Les écrivains voyageurs

Jennifer Richard en Allemagne...

Illustration de Jennifer Richard en Allemagne...

« Eh bien, tu vois ? me dit mon mari. On dirait que tu n’as pas été si nulle que ça, à l’entretien. »

Je relis la lettre de l’Institut français m’informant que ma candidature a été retenue. Oui, c’est bien cela. Ils soutiennent mon projet de roman sur l’industrie de guerre.

Le sentiment d’avoir manqué de panache, lors de mon entretien de sélection, tenait à ce que j’avais choisi de taire, une intuition qu’il me restait à vérifier. J’avais désormais tout loisir de le faire.

Nach Berlin !

« Berlin est une métropole lente où l’on doit prendre le temps de jouir de la vie. »

Si quelques ouvrages ont narré la vie et les méfaits de Basil Zaharoff, marchand d’armes, milliardaire aux nationalités multiples et philanthrope malin, il restait à éclaircir un point : ses relations avec l’Allemagne. Décrit comme un homme cynique et mégalomane, il se voyait toutefois attribuer une éthique. On affirmait en effet qu’il n’avait jamais franchi la ligne rouge : la collaboration avec les nazis. Au vu de ses actions, je doutais fort de cette version. Une fois à Berlin, je creusai donc la question et décrouvris dans les archives nationales allemandes une note fort intéressante : elle indiquait qu’il avait été, en 1932, l’un des plus importants soutiens financiers du parti nazi.

            Je parcourus la capitale allemande avec les yeux de Zaharoff. Je découvris les lieux qu’il avait sans doute visités : le stade olympique où se sont déroulés les jeux de 1936, la plage de Nikolassee, la grande brasserie Zollpackhof et son Biergarten, l’immense Tiergarten, les bords de Spree. J’adoptai le rythme que je prêtais à mon personnage, qui est également celui auquel invite la ville. Berlin est une métropole lente où l’on doit prendre le temps de jouir de la vie.

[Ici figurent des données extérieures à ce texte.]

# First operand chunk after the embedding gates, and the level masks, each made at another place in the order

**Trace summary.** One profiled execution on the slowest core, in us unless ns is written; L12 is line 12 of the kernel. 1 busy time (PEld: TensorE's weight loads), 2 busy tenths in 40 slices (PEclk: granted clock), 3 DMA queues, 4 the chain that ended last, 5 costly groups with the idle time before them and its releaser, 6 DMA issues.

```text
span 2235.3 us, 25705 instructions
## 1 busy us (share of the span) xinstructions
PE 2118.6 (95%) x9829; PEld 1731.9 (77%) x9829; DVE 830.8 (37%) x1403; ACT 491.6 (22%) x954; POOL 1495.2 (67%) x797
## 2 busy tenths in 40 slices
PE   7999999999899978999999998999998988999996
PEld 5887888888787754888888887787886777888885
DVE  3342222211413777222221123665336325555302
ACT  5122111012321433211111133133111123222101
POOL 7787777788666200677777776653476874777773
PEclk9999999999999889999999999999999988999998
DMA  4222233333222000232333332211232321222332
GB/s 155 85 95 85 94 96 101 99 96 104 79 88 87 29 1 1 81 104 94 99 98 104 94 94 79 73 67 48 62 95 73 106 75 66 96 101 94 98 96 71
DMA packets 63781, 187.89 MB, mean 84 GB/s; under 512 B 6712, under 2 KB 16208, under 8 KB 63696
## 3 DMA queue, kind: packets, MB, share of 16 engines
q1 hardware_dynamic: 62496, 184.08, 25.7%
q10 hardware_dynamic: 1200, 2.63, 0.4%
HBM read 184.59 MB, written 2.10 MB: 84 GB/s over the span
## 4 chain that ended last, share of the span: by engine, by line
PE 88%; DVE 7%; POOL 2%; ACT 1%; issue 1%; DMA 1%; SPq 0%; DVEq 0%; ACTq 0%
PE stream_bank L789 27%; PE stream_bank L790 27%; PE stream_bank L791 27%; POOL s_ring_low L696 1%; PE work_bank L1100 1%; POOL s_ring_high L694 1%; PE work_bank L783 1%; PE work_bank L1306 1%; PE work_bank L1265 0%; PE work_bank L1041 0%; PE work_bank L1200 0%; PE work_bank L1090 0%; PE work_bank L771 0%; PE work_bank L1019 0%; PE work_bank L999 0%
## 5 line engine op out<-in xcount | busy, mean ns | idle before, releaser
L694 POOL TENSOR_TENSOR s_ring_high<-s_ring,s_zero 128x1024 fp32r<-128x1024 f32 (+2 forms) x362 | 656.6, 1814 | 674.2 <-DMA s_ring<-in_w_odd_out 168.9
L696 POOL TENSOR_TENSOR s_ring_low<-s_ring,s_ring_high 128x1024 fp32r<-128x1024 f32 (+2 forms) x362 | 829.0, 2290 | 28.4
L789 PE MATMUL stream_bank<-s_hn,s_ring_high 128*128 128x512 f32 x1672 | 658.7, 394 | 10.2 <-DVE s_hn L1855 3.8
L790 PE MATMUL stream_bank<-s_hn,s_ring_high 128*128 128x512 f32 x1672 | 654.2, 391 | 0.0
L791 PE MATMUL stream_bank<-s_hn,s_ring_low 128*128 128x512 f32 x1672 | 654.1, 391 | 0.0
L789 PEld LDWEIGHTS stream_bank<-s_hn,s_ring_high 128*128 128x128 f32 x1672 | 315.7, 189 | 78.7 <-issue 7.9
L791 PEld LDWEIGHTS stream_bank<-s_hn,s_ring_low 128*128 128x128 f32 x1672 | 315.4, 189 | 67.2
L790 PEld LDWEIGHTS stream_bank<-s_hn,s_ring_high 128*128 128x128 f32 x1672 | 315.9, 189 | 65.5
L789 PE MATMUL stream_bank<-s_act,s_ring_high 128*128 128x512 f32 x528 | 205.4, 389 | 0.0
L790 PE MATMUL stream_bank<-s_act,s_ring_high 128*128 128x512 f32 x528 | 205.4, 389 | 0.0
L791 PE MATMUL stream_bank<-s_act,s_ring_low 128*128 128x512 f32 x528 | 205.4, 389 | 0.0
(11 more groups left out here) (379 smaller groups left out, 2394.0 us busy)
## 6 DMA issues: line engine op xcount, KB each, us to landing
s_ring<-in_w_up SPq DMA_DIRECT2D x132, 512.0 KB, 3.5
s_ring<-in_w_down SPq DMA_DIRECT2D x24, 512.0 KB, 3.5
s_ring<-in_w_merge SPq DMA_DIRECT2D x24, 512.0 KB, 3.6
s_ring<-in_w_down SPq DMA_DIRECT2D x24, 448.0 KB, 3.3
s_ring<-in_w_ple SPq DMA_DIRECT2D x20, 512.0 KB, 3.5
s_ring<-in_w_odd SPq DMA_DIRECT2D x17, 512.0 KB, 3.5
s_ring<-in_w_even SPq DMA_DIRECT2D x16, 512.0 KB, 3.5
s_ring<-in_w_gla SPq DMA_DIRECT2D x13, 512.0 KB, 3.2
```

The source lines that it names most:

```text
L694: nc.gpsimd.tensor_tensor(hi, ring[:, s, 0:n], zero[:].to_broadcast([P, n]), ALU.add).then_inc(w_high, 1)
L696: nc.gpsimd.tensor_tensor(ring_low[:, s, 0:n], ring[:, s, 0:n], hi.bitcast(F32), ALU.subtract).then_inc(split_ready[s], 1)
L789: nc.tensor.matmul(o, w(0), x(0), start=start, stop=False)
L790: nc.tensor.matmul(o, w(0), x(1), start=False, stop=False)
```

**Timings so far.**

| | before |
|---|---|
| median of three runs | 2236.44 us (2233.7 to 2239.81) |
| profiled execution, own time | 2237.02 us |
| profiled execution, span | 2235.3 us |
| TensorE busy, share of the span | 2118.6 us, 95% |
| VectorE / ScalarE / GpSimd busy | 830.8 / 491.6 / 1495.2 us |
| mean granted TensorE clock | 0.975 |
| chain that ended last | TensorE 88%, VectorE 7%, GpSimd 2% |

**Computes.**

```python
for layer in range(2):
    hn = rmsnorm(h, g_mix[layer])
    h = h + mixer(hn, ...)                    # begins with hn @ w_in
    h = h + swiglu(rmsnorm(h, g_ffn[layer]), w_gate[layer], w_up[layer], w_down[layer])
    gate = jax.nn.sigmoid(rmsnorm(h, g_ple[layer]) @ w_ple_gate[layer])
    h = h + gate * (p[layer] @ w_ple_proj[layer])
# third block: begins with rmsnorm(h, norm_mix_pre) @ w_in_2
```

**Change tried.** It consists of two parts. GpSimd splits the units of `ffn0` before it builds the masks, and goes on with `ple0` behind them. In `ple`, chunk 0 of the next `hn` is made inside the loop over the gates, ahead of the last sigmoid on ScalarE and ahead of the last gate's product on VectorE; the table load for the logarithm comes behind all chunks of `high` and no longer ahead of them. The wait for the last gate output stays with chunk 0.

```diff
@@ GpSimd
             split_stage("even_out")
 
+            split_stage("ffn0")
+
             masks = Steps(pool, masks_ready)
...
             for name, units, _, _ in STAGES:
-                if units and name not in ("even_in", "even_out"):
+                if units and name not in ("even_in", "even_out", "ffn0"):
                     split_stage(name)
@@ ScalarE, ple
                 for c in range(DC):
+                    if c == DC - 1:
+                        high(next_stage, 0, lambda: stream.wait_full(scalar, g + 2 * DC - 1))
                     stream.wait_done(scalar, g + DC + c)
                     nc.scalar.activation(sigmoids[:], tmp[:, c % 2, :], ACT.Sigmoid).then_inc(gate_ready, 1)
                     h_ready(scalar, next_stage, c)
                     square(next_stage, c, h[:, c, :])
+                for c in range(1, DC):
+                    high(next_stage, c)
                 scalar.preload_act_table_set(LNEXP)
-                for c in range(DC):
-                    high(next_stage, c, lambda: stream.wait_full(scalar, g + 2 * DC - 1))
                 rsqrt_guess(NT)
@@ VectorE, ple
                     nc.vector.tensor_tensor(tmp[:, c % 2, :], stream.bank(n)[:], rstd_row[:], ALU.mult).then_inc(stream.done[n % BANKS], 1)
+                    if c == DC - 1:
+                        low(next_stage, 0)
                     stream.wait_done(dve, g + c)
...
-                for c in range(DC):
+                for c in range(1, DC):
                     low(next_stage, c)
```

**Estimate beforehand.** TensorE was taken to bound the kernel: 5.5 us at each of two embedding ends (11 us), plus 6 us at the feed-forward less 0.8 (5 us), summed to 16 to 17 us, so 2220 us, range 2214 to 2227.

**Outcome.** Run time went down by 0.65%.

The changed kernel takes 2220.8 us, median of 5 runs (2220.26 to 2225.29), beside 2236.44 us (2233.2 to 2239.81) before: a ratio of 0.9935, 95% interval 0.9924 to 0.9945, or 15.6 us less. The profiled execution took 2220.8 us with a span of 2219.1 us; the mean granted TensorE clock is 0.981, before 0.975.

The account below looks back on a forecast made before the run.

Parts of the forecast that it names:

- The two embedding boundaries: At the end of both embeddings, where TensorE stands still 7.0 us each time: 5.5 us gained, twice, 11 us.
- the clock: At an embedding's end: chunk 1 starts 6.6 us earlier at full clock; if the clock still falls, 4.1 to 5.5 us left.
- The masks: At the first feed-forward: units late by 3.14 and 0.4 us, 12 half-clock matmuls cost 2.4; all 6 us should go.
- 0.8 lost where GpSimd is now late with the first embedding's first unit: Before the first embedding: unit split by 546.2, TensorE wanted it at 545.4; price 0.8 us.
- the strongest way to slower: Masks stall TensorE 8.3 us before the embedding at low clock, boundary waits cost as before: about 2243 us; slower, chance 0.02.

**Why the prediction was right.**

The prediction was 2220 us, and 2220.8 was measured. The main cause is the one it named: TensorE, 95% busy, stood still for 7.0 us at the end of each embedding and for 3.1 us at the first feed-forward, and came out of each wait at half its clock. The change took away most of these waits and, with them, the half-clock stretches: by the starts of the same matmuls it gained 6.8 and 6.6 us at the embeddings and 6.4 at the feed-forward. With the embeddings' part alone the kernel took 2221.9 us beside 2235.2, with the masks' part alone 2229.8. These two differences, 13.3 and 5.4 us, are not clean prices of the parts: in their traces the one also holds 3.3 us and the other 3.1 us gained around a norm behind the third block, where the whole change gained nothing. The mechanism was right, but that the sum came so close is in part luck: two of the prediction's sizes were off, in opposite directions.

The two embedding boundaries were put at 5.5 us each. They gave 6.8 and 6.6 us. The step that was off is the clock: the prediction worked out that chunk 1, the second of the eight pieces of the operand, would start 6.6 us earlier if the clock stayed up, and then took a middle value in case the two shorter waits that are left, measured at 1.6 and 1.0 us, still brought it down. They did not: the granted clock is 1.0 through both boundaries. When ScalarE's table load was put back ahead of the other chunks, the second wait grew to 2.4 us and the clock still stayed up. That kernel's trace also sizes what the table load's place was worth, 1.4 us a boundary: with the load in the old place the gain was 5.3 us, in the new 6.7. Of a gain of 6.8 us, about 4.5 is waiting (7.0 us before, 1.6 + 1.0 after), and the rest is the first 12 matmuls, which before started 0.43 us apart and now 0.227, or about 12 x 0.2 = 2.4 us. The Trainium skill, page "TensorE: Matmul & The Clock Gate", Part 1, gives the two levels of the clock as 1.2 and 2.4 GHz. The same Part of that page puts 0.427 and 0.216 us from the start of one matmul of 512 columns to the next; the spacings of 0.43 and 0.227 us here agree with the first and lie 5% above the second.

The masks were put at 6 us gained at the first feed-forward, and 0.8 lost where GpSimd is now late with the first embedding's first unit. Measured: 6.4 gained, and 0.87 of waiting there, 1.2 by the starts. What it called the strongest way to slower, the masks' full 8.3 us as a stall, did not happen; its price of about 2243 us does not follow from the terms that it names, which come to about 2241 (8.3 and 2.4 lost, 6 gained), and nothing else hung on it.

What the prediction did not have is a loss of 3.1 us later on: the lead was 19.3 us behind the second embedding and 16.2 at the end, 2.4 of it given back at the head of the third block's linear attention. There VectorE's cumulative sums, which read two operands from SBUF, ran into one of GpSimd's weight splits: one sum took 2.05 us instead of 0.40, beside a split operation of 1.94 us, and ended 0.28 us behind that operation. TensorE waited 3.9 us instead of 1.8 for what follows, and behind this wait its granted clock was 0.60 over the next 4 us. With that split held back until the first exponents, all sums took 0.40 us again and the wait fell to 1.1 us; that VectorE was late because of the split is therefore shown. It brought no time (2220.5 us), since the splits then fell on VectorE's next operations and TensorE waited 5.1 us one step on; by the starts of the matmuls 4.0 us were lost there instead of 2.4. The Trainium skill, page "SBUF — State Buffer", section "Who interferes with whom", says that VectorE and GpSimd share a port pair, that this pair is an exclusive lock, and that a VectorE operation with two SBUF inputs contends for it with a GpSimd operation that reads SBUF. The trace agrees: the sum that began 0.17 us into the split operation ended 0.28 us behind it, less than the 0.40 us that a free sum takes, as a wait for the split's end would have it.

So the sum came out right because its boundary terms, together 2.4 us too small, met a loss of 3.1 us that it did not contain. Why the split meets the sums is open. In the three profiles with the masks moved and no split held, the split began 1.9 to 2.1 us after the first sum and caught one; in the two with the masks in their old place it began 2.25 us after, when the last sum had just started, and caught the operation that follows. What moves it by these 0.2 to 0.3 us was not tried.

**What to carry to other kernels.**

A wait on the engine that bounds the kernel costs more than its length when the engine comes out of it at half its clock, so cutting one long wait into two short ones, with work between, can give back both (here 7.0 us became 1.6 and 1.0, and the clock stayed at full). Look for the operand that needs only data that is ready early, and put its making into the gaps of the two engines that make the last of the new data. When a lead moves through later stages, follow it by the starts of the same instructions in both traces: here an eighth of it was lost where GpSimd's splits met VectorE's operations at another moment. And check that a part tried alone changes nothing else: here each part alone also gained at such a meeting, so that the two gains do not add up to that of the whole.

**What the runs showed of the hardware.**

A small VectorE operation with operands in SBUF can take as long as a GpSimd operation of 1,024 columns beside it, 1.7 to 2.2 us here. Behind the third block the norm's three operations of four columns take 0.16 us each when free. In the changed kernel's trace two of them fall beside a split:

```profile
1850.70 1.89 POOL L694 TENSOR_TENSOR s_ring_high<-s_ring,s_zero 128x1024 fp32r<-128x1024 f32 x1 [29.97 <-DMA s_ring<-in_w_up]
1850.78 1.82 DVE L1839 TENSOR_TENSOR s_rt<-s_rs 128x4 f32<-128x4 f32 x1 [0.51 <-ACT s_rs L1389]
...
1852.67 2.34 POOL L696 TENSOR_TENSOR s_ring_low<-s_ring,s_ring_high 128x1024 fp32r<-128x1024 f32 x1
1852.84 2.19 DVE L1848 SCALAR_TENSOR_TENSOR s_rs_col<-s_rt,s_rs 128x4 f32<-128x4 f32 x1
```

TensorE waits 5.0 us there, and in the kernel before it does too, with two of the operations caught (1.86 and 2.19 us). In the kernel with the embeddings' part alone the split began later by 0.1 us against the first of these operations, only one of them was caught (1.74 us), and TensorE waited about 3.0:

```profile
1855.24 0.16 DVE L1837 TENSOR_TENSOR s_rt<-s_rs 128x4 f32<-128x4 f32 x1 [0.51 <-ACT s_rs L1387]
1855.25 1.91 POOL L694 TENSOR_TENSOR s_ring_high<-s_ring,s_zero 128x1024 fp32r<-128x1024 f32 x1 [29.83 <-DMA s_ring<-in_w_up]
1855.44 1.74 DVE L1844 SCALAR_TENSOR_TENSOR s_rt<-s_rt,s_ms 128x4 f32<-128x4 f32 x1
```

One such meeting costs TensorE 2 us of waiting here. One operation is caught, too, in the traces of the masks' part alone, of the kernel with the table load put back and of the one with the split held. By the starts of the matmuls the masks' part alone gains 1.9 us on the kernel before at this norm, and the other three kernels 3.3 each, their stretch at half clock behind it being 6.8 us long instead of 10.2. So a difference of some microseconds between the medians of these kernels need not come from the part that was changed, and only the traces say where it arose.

On sirote paisiblement son café sur un banc, dans l’un des nombreux parcs, tout en nourrissant les oiseaux. On s’arrête pour boire une bière, déguster une Currywurst à l’angle d’une rue. En allemand, un mot magnifique et difficile à traduire évoque ce plaisir : der Genuss.

            Au fil de ces semaines d’immersion, il me devenait plus facile de lire les articles de presse en allemand, en particulier la description de certaines conférences données par le parti nazi dans l’intention de séduire les grands industriels.

Résider à Berlin en 2019 a été d’autant plus intéressant pour moi que l’année a été marquée par le centenaire de la République de Weimar. À l’occasion de ce Jubiläum, de nombreuses manifestations culturelles ont été mises en place dans la ville, telles l’exposition organisée dans les bâtiments de l’école où avait enseigné l’auteur Sebastian Haffner, ou la grande exposition Demokratie 2019, au Deutsches Historisches Museum.

Partie pour trois mois, je me suis si bien acclimatée à la vie berlinoise que le retour à Paris fut un véritable arrachement.

« Et si on revenait ? me proposa un jour mon mari qui m’avait rejointe.

- Bien sûr qu’on reviendra.

- Non, je veux dire… pour de bon.

- Wirklich ? »

Nous sommes rentrés à Paris, allégés par la perspective d’une nouvelle aventure, avons réglé quelques affaires et nous sommes revenus à Berlin. Avec le chat, cette fois.

Voilà à quoi peut mener une candidature à la mission Hors les murs - Stendhal.